Media Credit: Laura Katzer
A cup of Tomato Basil soup accompanied a panini-pressed muffaletta.

Café Europa is a charming little restaurant and bakery. The café's bright cheerfulness is instantly felt at the door. The interior atmosphere is purposely made cozy and provincial with colorful, homely decor. The front door opens to a display case lined with in-house baked goods and a coffee buffet. A larger room sits adjacent and is filled with small, inviting tables. This larger room also houses the café's open kitchen.

Good smells invited me in each time I visited. The atmosphere is both physically and mentally warming.

It is possible to believe spring is around the corner at Café Europa, even if the outside temperature is cold and forbidding.

The café is located in the Crestwood shops on 55th Street. Its location is very close to UMKC, so close that on a nice day it would be possible to walk there.
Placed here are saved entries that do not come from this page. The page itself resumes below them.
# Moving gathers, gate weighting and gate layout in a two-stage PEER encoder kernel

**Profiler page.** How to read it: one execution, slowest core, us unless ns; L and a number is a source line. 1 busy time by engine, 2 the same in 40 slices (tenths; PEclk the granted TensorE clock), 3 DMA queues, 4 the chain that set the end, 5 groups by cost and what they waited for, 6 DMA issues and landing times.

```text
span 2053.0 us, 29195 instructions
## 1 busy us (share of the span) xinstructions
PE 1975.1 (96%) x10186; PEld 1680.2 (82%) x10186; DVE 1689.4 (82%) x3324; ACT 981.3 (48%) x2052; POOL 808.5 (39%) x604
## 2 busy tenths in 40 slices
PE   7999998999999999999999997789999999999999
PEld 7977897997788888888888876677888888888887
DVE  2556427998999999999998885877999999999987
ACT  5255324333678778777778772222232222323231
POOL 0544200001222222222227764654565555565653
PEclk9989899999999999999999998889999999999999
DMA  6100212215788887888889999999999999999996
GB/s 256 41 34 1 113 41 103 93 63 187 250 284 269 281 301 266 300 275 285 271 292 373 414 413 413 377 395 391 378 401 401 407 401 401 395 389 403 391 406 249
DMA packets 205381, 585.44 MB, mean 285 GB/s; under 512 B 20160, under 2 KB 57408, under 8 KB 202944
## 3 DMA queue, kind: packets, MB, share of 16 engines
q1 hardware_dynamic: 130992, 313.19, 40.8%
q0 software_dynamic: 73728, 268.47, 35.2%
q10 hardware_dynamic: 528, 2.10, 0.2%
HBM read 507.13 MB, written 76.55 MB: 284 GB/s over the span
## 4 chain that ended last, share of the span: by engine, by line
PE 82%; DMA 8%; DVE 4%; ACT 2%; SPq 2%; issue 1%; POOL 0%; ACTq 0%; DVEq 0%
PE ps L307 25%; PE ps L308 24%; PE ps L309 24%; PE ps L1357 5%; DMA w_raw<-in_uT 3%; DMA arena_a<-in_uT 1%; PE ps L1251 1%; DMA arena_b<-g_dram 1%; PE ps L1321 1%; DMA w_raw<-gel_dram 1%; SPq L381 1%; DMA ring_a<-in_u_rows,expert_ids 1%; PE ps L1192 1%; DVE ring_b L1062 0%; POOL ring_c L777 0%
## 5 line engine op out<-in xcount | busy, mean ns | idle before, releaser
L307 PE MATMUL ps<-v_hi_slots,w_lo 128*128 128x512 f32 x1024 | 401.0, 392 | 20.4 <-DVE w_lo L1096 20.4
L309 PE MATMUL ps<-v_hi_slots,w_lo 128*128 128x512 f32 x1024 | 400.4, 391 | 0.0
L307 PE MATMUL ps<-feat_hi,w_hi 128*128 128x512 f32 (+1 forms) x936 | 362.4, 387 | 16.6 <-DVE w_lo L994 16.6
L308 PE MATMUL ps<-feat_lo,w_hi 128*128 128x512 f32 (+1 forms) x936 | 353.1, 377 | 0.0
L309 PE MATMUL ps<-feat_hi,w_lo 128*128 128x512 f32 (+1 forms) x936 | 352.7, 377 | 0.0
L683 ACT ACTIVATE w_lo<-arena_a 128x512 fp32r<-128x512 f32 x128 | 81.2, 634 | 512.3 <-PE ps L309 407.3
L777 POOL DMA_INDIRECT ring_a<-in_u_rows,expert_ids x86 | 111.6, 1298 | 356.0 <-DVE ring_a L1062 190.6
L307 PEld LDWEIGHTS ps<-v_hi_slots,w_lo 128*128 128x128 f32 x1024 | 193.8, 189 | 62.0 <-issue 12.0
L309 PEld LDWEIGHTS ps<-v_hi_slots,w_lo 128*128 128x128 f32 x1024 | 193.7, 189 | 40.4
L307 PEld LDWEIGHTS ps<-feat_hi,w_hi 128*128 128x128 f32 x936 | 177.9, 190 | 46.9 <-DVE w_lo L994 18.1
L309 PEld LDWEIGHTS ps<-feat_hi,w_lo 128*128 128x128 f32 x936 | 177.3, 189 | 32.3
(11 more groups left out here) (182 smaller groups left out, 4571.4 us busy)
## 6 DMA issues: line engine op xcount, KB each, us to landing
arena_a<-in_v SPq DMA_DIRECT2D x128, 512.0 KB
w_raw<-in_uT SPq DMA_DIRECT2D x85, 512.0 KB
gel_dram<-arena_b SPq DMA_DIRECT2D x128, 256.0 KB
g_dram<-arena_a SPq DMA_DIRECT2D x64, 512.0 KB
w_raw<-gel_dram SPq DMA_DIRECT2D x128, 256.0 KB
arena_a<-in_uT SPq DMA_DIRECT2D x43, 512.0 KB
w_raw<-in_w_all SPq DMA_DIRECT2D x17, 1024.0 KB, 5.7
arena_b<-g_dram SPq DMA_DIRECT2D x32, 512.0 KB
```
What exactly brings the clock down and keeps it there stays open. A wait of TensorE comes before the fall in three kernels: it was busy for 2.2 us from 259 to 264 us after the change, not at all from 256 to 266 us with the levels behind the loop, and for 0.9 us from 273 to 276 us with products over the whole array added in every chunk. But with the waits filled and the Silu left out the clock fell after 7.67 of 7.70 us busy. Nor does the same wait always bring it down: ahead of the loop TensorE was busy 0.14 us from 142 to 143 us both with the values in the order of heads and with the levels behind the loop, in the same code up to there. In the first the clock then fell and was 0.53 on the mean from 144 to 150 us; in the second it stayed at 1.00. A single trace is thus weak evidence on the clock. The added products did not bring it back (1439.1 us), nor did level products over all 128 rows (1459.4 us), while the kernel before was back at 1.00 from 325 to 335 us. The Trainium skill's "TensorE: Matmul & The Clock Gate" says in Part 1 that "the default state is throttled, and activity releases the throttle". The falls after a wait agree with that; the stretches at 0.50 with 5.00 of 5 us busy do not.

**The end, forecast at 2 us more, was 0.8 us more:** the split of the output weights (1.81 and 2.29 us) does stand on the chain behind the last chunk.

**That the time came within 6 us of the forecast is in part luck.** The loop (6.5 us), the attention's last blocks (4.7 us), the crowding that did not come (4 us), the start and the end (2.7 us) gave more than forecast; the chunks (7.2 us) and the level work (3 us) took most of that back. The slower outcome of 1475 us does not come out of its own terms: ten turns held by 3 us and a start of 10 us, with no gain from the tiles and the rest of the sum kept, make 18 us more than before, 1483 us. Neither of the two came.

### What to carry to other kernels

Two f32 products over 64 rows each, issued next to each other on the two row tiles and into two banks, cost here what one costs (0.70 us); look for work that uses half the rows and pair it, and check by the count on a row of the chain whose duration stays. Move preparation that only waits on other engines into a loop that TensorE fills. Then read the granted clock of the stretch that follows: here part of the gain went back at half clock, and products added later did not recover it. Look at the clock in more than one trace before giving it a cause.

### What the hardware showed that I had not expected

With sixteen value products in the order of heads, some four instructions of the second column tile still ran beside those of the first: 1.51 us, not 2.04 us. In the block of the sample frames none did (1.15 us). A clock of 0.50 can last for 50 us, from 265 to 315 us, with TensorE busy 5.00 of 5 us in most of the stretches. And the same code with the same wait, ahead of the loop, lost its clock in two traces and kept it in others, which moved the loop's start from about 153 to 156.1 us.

Café Europa serves lunch daily from 11 a.m. to 2:30 p.m. Monday through Saturday, the bakery stays open a little longer, until 4 p.m.

A small crew of employees carried out the service. Only one server cared for all the tables.

The menu was a list of treasured lunch favorites. It featured salads, sandwiches, soup, quiche and frittata. The menu was not long or incredibly varied but the menu items were carefully chosen and generally done well. The prices were high for a café lunch, but the portions were generous and the items were made by hand.

I enjoyed the quiche, which was spinach-feta, a menu mainstay with another flavor that changes daily. I chose the daily quiche flavored with bacon and cheddar cheese. The quiche was served with a choice of a green salad or a cup of soup and sliced baguette. I decided on the signature tomato-basil soup. The bacon cheddar quiche was so soft, creamy and packed with terrific flavor that it was hard to break away to taste the soup. The quiche was terrifically rich and tasted like it contained real cream and butter.

The tomato-basil was bland and a little tired but still a nice contrast to the rich quiche. I had the tomato-basil soup again on another day and it was drastically improved with a brighter tomato flavor and visible flecks of green basil.

I also tried a cup of the lentil soup when it was featured for the day. The lentil soup contained fragmented bits of earthy lentils and pieces of onion and carrot in a deeply flavorful stock.

The muffaletta was delicious. I also enjoyed half a muffaletta with a cup of tomato-basil soup. The muffaletta was comprised of nine-grain bread, Italian hams, salami, provolone cheese and a smear of puréed olive spread. It was pressed in a panini grill and served hot. The sandwich was pleasantly salty and remarkably balanced.

I could not resist the oversized cupcakes in the baker's case. I chose a lemon cupcake. The cake had a very moist and lightly lemon-infused crumb. The barely-yellow frosting was piped in a mass of pretty star-dots and tasted sweetly of lemon and sugar. The cupcake was very large and would be perfect to share.

Café Europa was an appealing oasis among the cold February days.